Nick smiled, then stood, trying to lunge at the director. But of course, the force field between them only sent a numbing shock to Nick’s abdomen and temple as he was propelled back into his seat. He shook his head, stood up resolutely, and walked to the door, his head held high, but his eyes focused on the bridge of his own pale, white nose.
* * *
Mr. Blue’s fingers were once again roaming the rectangular edges, misty gray/black/midnight-blue, the edges of the secretive doorway that hadn’t been opened for years. But suddenly it creaked open, to the amazement of Mr. Blue.
For the few seconds it took for the door to swing slowly open, he thought — what have I done? I was only running my fingers along those lines, feeling the — mystery…
But by then, the door was open and a figure stood there, gently grabbing a hold of Mr. Blue’s arm, saying, “Come with me, please.”
“Yes. Certainly,” Mr. Blue said. “Most certainly.”

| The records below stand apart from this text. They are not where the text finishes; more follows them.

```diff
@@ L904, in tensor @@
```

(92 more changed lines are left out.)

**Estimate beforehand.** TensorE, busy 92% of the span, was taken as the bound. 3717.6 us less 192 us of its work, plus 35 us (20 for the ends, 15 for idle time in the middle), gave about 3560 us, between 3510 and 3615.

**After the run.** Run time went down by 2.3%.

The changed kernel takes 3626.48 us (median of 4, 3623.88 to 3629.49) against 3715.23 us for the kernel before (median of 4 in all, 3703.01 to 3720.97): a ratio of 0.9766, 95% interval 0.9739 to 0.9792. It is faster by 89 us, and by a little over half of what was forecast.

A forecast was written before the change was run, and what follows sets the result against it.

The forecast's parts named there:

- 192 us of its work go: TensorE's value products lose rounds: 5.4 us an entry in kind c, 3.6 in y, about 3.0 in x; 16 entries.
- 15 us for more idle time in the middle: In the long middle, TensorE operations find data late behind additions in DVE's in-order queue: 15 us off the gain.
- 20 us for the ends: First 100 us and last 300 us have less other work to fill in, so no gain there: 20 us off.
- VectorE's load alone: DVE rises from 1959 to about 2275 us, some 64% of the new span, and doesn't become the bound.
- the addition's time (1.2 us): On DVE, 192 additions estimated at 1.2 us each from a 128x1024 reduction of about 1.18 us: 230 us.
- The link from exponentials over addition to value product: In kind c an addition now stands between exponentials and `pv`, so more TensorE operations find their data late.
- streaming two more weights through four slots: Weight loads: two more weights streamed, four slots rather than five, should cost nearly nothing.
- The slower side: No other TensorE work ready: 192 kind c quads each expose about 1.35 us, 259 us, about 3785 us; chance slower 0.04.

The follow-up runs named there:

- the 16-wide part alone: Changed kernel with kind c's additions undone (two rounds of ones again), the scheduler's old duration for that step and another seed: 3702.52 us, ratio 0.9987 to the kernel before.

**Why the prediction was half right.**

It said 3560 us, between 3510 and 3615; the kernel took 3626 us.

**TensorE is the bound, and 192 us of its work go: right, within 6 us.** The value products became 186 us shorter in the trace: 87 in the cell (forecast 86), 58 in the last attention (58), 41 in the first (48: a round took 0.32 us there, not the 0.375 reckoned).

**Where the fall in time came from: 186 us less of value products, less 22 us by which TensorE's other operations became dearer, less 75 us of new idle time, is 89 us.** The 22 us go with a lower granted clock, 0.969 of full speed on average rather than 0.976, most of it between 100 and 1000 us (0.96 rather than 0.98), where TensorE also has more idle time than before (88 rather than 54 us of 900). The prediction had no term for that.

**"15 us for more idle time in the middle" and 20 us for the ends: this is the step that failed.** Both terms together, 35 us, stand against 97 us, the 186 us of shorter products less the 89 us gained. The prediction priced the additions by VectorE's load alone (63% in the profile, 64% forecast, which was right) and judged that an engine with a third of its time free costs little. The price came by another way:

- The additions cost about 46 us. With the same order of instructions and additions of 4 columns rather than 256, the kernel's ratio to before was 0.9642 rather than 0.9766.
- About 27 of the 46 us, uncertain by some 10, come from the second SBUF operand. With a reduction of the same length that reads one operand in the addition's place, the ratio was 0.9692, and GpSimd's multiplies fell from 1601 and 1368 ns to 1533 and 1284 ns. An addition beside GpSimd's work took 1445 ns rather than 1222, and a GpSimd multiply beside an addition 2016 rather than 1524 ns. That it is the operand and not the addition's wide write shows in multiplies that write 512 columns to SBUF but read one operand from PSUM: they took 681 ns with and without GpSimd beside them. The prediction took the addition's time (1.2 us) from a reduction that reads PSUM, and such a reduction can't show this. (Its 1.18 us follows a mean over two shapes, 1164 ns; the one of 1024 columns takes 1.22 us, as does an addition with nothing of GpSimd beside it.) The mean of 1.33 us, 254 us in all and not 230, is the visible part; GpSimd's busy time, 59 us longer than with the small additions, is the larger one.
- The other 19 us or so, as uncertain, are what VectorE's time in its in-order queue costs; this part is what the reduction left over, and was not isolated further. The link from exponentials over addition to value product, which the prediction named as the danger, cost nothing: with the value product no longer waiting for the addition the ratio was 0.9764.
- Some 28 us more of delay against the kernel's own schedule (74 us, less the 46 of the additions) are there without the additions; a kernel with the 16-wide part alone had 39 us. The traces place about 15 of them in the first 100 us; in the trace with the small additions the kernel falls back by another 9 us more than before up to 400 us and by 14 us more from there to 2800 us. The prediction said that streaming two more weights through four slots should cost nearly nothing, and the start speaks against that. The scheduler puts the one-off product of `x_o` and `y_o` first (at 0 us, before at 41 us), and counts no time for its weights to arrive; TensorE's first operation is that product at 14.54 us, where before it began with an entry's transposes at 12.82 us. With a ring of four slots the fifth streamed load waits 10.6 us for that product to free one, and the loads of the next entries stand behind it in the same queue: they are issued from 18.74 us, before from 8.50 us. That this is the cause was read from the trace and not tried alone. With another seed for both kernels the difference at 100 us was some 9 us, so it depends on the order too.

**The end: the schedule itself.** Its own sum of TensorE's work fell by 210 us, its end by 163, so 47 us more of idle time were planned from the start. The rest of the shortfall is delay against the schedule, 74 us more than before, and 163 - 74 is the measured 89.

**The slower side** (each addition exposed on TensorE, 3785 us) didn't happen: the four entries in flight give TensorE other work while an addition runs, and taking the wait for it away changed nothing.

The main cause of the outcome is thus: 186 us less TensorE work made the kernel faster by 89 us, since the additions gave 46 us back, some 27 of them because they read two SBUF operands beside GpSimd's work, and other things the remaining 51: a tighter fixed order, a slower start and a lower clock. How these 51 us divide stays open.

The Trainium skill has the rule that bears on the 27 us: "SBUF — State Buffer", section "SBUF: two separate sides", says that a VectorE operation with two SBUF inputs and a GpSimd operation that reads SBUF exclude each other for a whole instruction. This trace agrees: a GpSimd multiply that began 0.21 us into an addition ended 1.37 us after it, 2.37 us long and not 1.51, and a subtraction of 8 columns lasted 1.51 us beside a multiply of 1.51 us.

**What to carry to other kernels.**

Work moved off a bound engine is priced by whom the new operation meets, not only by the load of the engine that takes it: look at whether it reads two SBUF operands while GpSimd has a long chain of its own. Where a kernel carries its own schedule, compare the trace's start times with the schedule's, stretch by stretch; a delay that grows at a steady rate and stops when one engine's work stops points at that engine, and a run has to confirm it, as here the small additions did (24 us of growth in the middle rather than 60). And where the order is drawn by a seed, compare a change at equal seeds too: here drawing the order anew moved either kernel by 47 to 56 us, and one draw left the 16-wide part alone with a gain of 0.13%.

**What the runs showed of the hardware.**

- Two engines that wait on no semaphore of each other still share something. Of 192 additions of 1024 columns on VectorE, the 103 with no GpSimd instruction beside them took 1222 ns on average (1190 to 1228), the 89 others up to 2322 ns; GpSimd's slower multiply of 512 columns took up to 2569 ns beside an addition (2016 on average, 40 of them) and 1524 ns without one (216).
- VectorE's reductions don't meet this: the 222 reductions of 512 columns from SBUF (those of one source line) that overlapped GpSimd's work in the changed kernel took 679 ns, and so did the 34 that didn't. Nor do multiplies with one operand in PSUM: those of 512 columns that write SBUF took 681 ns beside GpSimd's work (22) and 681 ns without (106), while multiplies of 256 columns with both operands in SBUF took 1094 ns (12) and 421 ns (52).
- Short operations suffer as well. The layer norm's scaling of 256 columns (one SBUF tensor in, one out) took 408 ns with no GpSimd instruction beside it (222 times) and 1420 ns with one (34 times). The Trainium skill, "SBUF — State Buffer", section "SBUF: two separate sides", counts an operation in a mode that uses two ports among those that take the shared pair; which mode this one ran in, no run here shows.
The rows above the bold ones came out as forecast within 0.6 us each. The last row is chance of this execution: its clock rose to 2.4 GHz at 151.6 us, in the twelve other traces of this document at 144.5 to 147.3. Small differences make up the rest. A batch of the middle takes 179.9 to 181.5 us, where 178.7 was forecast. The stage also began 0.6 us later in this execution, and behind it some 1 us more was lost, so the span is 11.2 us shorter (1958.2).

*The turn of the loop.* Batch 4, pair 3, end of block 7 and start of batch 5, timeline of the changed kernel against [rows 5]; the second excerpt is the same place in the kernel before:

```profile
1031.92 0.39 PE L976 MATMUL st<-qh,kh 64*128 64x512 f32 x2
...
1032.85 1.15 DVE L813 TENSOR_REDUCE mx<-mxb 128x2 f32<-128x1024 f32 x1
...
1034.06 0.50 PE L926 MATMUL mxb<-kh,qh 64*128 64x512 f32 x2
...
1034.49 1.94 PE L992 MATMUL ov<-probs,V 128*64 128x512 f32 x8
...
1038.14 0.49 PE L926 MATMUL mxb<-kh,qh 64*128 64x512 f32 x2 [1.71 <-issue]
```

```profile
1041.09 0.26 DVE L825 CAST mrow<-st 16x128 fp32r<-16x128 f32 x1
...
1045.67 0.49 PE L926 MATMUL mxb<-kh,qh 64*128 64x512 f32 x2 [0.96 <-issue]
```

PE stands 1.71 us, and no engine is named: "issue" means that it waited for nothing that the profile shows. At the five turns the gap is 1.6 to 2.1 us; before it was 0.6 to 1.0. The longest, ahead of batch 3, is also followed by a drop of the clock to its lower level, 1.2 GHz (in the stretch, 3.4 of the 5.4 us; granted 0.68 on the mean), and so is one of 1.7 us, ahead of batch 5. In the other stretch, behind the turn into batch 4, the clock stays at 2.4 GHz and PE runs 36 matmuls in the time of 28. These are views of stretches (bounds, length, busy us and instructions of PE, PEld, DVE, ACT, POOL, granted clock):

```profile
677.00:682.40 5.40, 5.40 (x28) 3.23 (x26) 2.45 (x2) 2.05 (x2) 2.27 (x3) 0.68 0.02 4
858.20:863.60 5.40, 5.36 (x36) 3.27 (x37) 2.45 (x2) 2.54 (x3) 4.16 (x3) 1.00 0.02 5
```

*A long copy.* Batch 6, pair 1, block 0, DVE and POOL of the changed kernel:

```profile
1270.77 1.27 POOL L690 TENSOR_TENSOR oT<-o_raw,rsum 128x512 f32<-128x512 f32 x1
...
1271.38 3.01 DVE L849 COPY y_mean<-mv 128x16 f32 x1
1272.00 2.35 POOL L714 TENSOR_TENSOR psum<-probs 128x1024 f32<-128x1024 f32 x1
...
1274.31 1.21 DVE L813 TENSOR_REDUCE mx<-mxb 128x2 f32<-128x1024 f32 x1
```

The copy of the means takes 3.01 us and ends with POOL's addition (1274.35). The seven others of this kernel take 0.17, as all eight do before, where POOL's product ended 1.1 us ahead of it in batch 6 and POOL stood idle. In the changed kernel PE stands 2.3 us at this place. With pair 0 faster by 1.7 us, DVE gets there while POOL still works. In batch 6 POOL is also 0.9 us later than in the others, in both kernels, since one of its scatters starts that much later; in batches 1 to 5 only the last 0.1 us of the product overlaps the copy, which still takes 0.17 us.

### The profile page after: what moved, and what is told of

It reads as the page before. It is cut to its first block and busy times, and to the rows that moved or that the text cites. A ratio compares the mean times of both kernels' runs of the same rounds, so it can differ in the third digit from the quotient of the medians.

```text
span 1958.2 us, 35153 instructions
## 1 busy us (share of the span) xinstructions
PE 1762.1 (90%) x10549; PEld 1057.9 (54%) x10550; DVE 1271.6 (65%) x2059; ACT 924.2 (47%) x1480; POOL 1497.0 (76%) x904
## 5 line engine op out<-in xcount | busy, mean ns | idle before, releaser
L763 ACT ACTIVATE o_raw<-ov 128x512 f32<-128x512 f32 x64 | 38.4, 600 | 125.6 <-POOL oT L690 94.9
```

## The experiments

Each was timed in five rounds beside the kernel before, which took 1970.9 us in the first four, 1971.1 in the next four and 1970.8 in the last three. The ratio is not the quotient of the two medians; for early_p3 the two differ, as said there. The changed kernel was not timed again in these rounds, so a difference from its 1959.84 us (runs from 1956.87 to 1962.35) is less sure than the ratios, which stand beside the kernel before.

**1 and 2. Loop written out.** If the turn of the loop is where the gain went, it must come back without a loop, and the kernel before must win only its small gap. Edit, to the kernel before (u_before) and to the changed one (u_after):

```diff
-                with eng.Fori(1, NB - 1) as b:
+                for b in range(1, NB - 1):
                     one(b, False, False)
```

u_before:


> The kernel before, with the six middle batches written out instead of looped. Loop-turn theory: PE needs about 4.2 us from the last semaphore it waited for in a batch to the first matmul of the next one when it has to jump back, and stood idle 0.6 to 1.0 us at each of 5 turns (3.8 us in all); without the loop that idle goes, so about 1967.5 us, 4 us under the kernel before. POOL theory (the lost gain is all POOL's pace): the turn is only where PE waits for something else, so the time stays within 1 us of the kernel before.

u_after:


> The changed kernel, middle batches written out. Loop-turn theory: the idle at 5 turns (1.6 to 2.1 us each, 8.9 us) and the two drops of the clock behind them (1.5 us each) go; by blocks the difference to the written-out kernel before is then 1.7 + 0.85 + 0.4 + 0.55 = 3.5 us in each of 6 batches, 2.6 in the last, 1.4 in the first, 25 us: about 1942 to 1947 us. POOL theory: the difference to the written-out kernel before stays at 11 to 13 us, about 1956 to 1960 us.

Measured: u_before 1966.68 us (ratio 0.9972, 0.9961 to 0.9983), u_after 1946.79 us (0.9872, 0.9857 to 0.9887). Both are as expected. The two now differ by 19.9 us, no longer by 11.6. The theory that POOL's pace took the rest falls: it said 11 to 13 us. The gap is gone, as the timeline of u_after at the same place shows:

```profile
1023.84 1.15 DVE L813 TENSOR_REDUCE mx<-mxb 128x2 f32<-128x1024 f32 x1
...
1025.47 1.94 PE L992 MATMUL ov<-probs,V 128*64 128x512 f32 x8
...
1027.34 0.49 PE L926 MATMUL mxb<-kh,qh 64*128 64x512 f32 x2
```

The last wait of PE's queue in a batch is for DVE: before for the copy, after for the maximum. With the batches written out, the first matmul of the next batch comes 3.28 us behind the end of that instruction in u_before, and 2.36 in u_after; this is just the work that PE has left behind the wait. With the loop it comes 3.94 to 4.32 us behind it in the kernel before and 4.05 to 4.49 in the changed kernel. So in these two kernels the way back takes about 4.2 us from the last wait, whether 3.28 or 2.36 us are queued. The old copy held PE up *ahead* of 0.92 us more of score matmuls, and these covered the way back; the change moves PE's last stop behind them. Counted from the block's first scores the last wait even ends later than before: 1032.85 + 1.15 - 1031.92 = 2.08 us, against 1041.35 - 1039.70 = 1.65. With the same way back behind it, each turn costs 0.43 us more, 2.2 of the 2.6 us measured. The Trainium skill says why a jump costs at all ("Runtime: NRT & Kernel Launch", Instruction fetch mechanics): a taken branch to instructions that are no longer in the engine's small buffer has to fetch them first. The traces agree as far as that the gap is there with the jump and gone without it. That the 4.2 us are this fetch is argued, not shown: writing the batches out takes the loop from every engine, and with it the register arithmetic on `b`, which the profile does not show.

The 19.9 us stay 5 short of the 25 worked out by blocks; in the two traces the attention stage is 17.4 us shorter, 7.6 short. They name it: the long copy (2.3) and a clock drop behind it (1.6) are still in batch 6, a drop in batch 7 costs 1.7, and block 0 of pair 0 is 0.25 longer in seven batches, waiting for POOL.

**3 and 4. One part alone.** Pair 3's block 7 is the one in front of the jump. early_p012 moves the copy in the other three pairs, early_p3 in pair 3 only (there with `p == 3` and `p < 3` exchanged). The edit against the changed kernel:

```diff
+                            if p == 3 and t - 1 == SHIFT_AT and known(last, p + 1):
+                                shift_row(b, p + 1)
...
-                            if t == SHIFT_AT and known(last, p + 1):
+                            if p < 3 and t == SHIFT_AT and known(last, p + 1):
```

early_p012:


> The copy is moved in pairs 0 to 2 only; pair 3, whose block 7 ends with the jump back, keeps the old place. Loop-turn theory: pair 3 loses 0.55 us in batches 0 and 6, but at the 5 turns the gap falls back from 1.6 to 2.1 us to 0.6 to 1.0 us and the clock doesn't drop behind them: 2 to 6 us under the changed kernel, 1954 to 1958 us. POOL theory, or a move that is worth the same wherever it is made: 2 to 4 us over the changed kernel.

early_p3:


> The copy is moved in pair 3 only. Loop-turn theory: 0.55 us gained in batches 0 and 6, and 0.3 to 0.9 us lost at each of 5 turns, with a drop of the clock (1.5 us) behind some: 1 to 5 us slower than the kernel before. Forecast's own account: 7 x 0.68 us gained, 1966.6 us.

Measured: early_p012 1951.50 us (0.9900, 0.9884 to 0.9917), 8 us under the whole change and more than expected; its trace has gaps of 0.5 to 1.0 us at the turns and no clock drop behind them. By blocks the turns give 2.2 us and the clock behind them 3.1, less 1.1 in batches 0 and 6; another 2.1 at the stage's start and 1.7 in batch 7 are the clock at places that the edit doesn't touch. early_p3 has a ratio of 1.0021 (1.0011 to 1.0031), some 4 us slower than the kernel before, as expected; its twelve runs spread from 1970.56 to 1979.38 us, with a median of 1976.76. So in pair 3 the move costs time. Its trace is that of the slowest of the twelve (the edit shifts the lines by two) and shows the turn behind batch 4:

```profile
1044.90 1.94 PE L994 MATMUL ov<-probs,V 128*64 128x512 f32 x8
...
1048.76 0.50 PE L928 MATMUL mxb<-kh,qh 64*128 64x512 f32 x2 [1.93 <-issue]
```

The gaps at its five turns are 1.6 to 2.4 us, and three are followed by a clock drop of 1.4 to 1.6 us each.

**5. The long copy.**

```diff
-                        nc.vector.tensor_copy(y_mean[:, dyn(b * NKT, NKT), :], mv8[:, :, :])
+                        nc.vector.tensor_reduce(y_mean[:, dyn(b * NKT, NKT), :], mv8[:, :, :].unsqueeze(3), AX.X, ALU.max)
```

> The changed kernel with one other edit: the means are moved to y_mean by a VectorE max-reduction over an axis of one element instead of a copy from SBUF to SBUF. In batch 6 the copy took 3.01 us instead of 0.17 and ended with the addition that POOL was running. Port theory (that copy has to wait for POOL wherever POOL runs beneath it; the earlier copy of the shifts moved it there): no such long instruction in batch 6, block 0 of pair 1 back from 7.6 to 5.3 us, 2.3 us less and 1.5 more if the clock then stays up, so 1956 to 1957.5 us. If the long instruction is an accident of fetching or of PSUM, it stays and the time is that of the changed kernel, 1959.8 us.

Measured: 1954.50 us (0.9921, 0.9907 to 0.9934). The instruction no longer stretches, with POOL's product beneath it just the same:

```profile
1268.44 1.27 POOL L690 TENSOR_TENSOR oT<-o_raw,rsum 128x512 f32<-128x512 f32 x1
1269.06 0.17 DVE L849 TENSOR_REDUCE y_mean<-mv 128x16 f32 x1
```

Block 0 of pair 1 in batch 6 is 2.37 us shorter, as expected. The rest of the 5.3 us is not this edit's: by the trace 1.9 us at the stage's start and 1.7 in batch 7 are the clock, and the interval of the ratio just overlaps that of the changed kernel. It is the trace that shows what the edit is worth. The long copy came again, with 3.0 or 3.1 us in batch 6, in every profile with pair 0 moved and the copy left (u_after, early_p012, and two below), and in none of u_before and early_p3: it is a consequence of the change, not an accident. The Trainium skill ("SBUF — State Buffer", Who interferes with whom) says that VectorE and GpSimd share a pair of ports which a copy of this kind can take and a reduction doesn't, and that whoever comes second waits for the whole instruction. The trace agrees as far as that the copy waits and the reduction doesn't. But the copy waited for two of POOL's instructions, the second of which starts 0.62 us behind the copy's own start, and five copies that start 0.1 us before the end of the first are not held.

He walked for the first time — the first time, at least, that he could remember — out onto the steps (steps?).
“What color are you?” asked Mr. Blue, to the man who helped him walk shakily down them to the floor below.
They got into an elevator and drifted down like an angel to another floor so many levels below, so many countries away, it seemed. As Mr. Blue walked into a room with a sign above that said “Melanin Alteration Room” he passed a man who was his same color. A blue the color of a ripe, bruised blueberry.
“Hello,” Mr. Blue said, surprised.
But the man did not answer. He only looked at him confused.
Mr. Blue swallowed a pill given to him by a friendly man dressed in a pale green robe, and when he woke up again, his skin was a strange yellow-pinkish color.
“Am I dying?” was the first thing he asked to the smiling man in the pale green robe.
“No,” the man said. “You’re just fine.”
* * *
Mrs. Blue of the forty-first floor of building #812 squinted at the five by five meter screen in the commons area as Mr. Beige and Mr. Chartreuse were each having a go with her.
The ColorMaster looked a bit different, she thought. He looked — familiar? But her orgasm overtook her as Mr. Blue walked up to her and placed a hand on her breast through the mass of moving flesh already surrounding her.
“Are you all right?” she asked him, her voice out-of-breath, her blue skin darkening a bit.
“Yes. Of course. Why do you ask?”
“You just look — I don’t know — not quite yourself today.”
He grinned, squeezing the flesh of her upper thigh. “I’m quite all right. Quite fine, indeed,” he said. He kissed her, and although his saliva tasted a bit different, a bit off, Mrs. Blue said nothing as he entered her and they fell to the floor, along with Mr. Beige and Mr. Chartreuse, one big sweating heap of multi-colored flesh.